Though I was soon finished with the speech, I had just begun the exhaustive process of research into the epic effects that the Famine immigration had on American urban life in general and on the shaping of New York in particular. Overnight, New York went from being an important Atlantic entrepôt to what it remains to this day: an immensely energetic, sometimes conflicted, always dynamic immigrant city of global proportions.

The deeper I dug, the more I was struck by how every aspect of the city was changed by the sudden arrival of a tsunami of traumatized peasants fleeing the worst civilian catastrophe in Western Europe between the Thirty Years’ War and World War One. I was equally impressed by the amnesia that seemed to erase the scope and sweep of these changes not just from the minds of most New Yorkers but from the very consciousness of these immigrants’ descendants, myself included.

As I devoured newspaper accounts and historical records, I gave real thought for the first time to the fact that my own great grandparents, Michael and Margaret Manning, were buried among these words and statistics.

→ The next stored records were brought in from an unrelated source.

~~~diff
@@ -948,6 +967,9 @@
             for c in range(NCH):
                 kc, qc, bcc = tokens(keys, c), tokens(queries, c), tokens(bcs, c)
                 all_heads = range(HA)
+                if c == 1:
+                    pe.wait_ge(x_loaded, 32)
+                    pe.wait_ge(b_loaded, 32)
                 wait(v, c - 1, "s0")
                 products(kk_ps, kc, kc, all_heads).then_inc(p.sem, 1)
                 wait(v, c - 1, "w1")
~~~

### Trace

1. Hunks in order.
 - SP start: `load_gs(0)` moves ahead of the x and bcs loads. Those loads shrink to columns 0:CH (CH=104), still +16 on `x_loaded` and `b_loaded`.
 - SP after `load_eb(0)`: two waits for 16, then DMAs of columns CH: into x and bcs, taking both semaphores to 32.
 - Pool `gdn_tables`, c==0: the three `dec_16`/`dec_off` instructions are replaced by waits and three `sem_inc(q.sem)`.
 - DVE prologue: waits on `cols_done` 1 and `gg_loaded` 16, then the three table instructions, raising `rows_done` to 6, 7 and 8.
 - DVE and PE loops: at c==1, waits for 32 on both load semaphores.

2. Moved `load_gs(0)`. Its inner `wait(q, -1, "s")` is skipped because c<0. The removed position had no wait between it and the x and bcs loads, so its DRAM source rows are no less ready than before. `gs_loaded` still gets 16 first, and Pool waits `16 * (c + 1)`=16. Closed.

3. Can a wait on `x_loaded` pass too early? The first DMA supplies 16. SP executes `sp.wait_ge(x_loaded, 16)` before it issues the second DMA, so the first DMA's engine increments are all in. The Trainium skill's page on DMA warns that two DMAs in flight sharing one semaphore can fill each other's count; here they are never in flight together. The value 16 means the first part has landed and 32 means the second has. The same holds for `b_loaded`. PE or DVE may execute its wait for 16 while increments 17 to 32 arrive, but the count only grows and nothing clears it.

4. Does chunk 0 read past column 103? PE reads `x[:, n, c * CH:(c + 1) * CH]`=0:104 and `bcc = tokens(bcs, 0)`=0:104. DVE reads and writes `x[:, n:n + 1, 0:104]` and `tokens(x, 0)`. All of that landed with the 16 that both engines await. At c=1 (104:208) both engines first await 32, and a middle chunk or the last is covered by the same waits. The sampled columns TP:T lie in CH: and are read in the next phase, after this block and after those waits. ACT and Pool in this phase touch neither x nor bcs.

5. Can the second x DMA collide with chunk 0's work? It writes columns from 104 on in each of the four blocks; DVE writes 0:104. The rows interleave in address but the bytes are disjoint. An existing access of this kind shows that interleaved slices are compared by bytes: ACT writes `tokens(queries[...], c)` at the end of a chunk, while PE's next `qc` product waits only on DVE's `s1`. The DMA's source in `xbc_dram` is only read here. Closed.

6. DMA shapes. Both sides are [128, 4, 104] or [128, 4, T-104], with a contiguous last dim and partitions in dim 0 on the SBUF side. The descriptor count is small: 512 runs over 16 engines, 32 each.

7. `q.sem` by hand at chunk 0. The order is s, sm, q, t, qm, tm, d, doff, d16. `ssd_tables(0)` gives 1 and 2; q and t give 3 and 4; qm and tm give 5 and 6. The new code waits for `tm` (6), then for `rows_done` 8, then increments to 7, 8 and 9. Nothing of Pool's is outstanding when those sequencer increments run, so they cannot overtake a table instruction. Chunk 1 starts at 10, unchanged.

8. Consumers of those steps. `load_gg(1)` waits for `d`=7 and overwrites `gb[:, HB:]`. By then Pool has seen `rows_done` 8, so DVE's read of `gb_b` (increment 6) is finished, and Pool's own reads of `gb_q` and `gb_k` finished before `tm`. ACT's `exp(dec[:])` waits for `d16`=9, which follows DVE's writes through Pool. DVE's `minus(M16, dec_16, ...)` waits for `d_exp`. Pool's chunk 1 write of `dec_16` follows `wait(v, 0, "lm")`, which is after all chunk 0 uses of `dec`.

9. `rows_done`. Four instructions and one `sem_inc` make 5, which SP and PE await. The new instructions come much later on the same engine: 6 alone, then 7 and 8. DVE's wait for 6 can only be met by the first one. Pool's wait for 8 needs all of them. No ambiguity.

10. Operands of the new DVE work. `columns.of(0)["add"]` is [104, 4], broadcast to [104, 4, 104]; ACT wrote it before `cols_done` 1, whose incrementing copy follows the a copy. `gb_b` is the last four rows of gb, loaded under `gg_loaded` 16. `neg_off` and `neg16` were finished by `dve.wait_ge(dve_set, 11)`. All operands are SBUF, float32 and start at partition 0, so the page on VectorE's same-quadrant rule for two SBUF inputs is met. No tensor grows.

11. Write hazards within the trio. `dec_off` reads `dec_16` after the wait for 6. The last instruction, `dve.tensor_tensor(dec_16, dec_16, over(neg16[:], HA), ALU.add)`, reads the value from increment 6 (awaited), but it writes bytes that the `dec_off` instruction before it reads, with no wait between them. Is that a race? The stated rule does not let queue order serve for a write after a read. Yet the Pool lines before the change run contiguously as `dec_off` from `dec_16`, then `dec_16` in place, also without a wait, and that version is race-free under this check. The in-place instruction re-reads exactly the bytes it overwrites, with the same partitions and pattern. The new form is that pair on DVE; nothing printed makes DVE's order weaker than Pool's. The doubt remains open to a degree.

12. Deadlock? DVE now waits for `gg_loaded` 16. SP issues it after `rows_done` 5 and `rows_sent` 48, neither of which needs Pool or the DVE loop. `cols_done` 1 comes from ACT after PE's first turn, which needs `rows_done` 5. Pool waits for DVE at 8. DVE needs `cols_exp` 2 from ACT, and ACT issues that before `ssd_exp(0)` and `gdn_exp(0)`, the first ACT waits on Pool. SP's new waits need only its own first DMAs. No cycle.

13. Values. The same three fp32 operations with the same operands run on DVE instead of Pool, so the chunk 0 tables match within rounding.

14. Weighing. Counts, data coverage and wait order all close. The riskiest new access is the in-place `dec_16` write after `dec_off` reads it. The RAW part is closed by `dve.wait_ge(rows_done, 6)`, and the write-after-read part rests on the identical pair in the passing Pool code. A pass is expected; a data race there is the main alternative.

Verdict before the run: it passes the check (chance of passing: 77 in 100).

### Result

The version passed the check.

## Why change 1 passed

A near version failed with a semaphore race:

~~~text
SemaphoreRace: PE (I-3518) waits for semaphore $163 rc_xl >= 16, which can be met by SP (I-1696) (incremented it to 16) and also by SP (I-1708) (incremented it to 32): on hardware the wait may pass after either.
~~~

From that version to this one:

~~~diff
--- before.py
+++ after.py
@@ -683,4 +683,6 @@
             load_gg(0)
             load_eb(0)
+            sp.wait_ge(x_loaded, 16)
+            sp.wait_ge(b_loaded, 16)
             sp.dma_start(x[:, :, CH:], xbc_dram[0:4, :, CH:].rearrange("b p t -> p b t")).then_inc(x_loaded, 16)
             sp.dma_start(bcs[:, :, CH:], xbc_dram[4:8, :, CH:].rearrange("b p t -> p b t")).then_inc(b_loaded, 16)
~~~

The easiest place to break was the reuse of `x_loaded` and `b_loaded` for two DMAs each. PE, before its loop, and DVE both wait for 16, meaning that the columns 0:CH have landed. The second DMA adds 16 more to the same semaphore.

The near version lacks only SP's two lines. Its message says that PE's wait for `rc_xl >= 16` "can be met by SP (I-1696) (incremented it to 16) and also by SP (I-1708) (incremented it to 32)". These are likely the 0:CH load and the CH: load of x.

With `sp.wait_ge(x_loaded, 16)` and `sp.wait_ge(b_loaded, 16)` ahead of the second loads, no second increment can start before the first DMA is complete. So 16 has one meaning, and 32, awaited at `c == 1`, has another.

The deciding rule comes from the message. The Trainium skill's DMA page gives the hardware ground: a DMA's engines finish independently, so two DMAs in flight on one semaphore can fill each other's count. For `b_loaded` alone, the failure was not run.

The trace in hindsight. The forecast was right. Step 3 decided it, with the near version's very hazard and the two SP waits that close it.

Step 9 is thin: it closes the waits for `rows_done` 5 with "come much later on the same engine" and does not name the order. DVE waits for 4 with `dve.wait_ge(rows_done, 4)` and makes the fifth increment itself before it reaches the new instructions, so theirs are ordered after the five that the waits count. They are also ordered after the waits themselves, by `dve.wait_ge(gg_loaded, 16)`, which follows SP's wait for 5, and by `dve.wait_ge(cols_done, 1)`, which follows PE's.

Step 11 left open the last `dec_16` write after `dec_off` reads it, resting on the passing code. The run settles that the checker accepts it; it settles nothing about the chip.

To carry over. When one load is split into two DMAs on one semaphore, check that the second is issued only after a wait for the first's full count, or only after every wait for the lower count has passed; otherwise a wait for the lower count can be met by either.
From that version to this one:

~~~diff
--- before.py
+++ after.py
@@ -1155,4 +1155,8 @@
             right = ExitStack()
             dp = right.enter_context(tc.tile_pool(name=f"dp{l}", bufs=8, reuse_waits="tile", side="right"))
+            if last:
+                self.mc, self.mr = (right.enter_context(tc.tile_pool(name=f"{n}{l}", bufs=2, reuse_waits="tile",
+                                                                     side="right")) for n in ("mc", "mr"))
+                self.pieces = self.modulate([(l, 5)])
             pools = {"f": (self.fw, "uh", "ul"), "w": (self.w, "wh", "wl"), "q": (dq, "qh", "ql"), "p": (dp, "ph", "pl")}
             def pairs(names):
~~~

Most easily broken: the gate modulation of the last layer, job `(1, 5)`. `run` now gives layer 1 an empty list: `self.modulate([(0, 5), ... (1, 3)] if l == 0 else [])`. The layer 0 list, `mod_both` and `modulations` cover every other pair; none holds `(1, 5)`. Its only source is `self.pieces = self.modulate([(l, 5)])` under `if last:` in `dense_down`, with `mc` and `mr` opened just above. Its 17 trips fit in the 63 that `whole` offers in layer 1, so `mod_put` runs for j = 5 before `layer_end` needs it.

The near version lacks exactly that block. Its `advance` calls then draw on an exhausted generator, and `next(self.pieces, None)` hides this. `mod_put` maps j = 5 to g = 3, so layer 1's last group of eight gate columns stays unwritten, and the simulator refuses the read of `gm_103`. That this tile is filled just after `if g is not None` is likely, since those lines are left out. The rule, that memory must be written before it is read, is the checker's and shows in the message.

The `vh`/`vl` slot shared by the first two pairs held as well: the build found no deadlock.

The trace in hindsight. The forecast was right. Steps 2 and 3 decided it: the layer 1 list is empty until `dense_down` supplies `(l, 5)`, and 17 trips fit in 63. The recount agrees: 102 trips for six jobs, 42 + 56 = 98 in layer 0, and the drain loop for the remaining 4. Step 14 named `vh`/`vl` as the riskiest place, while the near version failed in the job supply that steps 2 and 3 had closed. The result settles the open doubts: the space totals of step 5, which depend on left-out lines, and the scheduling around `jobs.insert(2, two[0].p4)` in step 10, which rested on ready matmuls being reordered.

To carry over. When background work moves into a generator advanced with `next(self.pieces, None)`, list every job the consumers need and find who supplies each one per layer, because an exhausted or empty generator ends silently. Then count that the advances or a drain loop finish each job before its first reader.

Beyond that they arrived in or around 1847, I knew that they probably came from Kilkenny. It seems they might have been illiterate, and it’s even possible that the name Manning had been changed from Mangin due to an error in transcription.

I started out wanting to write a social history that described in exhaustive detail the flight of the Famine Irish to New York–a million of them entered the port between 1845 and 55–and what awaited them once they arrived and struggle to start new lives. The year of research that I allotted myself stretched into three and then four. The more I learned, the more I felt there was more to know.

The historical details were endlessly fascinating. And yet, I grew increasingly frustrated by what was beyond my learning and what I could never know. The unrecorded everyday experiences of these immigrants, their quotidian fears and expectations, their fondest memories and deepest hopes were lost. They were faceless and voiceless. The density and complexity of their passions and pain were reduced to a single line in a census or death certificate.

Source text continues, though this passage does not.